> **WHAT THIS TASK INVOLVES**
Collect every line in the records below that contains the word "result".

> **RECORDS SHOWN**

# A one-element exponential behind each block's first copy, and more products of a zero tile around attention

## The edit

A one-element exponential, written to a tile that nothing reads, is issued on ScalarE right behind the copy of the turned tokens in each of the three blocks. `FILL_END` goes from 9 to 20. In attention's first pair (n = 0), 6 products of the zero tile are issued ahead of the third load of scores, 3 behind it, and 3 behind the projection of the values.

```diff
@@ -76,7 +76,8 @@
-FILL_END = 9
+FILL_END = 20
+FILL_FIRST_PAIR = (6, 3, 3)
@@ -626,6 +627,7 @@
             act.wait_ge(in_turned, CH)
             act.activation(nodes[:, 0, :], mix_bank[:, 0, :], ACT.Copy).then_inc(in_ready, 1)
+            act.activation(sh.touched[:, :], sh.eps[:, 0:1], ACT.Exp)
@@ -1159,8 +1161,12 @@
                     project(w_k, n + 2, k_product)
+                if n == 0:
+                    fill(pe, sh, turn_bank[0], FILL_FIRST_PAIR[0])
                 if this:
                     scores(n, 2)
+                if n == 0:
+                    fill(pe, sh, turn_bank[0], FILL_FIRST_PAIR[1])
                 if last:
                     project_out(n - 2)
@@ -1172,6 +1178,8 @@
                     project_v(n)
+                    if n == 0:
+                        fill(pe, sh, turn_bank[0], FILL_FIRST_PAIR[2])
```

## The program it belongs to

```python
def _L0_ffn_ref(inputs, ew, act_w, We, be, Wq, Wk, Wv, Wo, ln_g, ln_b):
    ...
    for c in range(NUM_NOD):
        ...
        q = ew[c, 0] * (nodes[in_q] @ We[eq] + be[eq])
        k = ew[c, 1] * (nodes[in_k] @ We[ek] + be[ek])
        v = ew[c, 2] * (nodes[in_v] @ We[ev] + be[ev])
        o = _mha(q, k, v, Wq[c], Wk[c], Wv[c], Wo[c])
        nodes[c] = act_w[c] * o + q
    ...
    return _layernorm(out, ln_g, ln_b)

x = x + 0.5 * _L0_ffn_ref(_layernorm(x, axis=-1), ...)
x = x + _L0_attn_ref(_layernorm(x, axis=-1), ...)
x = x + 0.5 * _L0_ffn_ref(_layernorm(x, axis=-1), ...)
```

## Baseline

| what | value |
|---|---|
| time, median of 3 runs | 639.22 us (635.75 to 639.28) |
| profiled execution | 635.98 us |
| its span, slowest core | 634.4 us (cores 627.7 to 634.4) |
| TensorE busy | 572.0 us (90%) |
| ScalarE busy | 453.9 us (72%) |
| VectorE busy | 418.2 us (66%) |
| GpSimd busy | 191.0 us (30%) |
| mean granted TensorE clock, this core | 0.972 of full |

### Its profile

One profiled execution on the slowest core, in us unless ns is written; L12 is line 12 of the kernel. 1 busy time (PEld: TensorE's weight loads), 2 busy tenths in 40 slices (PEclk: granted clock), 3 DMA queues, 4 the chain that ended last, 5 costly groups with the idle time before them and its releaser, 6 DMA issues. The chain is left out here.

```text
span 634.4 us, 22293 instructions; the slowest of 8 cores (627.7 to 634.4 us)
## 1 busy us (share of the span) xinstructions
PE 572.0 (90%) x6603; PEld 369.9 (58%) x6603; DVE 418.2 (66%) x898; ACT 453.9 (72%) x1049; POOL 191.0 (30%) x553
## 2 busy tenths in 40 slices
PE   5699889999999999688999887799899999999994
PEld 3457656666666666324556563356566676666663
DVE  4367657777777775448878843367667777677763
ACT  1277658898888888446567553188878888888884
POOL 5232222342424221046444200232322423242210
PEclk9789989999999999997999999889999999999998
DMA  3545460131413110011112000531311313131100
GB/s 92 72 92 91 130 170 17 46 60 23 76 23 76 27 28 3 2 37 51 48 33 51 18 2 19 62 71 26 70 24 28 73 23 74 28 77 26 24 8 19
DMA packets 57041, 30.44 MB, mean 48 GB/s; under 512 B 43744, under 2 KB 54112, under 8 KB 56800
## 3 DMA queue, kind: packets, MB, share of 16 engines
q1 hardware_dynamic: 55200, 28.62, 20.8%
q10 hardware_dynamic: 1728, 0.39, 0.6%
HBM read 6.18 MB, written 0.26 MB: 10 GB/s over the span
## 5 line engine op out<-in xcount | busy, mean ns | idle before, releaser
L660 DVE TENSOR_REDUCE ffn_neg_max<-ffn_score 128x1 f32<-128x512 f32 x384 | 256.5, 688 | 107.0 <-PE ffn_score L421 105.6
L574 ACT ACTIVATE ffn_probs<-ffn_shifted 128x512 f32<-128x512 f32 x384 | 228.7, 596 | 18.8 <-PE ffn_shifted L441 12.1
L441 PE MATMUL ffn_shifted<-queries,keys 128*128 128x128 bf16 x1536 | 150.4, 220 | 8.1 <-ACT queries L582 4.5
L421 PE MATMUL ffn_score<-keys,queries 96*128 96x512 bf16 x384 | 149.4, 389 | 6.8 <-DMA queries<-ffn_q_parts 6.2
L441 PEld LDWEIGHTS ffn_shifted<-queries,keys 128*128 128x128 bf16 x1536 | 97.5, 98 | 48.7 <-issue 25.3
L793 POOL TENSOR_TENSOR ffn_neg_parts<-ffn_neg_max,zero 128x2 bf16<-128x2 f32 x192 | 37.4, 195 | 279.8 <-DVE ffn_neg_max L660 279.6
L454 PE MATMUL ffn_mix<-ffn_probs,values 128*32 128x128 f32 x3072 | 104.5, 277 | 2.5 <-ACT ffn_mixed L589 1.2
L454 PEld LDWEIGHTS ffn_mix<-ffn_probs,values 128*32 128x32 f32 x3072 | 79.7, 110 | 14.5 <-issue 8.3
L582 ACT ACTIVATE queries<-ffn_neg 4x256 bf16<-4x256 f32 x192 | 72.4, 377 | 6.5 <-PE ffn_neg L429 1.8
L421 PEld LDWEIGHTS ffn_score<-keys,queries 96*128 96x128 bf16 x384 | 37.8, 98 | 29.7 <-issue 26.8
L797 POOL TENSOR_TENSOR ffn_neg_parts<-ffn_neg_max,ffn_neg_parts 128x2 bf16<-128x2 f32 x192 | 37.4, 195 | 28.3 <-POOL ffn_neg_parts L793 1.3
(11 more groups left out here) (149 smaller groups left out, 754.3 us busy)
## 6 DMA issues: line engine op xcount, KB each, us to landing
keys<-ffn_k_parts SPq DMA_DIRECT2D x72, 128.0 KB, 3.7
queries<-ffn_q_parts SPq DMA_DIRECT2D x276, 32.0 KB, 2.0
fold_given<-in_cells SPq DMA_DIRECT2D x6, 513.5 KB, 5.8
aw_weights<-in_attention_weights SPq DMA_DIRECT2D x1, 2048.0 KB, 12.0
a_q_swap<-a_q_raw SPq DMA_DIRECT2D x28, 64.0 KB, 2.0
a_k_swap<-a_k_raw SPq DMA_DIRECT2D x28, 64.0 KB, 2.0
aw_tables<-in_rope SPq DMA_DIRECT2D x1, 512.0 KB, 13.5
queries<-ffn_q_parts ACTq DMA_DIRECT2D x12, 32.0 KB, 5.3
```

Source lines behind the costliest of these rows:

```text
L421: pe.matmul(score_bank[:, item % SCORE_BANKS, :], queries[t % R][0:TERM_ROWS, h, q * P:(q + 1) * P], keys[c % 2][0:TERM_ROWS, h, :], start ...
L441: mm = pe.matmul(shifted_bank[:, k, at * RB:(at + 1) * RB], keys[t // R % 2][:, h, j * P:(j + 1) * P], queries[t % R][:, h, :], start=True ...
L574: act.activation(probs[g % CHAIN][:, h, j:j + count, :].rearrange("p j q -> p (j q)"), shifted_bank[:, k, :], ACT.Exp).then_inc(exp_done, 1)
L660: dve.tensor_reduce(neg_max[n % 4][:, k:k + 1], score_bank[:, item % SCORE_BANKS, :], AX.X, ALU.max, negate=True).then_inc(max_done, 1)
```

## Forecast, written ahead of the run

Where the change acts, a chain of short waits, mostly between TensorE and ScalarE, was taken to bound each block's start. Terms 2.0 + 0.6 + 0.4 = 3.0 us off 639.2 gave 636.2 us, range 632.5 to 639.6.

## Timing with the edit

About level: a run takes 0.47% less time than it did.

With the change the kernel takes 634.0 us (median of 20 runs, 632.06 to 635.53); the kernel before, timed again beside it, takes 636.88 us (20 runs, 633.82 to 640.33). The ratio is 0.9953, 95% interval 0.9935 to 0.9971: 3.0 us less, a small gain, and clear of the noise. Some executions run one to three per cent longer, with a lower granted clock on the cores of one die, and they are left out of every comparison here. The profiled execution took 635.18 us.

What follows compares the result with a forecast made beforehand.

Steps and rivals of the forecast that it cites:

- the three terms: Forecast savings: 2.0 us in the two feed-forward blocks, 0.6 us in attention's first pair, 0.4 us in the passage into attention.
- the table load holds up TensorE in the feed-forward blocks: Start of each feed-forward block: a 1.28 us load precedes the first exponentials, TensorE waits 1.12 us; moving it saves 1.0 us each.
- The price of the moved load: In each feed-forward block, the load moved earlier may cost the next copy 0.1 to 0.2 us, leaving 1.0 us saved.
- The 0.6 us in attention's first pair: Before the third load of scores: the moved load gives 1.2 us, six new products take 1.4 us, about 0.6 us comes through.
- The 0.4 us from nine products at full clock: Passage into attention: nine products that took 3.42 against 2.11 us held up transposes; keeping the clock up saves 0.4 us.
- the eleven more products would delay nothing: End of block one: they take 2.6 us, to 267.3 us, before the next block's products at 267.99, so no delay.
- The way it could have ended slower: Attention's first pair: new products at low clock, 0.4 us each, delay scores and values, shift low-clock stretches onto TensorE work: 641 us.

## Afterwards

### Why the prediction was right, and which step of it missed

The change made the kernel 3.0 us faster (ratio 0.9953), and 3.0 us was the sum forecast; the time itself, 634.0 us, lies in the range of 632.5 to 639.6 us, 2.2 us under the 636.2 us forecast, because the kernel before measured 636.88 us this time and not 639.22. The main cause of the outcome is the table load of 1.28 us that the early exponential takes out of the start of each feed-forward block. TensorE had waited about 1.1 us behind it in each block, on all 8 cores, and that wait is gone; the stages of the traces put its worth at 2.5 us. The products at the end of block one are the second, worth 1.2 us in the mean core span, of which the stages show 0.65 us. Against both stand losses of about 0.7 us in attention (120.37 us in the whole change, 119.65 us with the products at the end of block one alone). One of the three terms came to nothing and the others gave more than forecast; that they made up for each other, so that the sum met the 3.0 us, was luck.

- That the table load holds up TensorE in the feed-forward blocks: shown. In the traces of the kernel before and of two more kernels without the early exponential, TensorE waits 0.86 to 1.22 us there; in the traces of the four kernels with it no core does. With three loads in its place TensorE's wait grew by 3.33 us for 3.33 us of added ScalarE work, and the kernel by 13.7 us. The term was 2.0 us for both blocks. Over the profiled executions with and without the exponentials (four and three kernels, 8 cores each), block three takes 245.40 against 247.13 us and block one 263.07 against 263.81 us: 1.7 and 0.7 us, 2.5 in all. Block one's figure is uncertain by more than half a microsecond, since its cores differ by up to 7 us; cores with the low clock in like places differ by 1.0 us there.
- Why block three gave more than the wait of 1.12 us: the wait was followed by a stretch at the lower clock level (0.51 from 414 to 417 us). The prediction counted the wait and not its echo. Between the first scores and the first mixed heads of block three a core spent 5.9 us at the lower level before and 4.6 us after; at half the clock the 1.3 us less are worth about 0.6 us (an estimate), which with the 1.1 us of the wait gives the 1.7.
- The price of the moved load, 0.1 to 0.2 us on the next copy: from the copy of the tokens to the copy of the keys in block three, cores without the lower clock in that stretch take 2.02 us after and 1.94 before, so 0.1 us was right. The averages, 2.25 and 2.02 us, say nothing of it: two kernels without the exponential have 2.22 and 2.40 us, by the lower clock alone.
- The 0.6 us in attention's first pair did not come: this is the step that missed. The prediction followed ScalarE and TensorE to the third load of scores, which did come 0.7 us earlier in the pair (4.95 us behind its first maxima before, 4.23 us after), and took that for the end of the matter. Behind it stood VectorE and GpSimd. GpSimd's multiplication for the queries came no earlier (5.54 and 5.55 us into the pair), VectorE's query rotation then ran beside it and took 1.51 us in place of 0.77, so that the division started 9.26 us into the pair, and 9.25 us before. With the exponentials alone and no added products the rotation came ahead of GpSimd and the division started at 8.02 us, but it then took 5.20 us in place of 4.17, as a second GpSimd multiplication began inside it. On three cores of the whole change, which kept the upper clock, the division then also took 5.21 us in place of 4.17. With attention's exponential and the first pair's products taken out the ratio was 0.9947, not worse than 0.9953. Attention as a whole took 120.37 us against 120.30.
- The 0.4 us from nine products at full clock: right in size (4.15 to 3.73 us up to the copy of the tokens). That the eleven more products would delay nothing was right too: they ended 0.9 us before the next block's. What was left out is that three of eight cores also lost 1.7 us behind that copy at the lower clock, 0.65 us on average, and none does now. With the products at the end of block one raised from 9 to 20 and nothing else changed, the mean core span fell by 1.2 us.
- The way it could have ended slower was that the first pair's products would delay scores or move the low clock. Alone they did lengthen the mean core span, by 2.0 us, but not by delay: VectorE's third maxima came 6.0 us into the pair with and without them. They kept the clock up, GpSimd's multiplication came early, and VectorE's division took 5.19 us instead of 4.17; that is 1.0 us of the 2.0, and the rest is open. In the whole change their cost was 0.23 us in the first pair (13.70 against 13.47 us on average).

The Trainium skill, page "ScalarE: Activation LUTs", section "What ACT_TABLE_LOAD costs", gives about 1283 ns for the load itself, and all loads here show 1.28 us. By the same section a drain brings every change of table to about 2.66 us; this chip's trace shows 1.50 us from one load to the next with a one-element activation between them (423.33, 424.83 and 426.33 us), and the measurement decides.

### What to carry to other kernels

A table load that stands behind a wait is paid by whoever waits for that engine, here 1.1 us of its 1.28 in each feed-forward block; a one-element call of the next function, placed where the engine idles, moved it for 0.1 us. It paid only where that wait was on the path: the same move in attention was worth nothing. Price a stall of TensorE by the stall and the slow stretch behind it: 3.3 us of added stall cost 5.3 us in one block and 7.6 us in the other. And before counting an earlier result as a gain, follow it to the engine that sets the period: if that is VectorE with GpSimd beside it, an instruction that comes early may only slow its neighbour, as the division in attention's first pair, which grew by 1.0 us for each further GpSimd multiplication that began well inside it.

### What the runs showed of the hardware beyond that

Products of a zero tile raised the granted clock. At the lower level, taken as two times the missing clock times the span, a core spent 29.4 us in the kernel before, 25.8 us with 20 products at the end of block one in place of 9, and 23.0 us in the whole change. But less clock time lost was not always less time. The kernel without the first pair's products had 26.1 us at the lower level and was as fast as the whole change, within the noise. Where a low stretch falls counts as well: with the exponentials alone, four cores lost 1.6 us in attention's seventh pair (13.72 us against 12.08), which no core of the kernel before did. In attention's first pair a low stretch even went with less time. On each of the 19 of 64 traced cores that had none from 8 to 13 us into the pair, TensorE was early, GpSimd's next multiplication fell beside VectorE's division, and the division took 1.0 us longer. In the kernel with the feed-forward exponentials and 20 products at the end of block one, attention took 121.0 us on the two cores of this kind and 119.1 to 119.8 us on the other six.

> **TASK ANSWER**
What follows compares the result with a forecast made beforehand.
A table load that stands behind a wait is paid by whoever waits for that engine, here 1.1 us of its 1.28 in each feed-forward block; a one-element call of the next function, placed where the engine idles, moved it for 0.1 us. It paid only where that wait was on the path: the same move in attention was worth nothing. Price a stall of TensorE by the stall and the slow stretch behind it: 3.3 us of added stall cost 5.3 us in one block and 7.6 us in the other. And before counting an earlier result as a gain, follow it to the engine that sets the period: if that is VectorE with GpSimd beside it, an instruction that comes early may only slow its neighbour, as the division in attention's first pair, which grew by 1.0 us for each further GpSimd multiplication that began well inside it.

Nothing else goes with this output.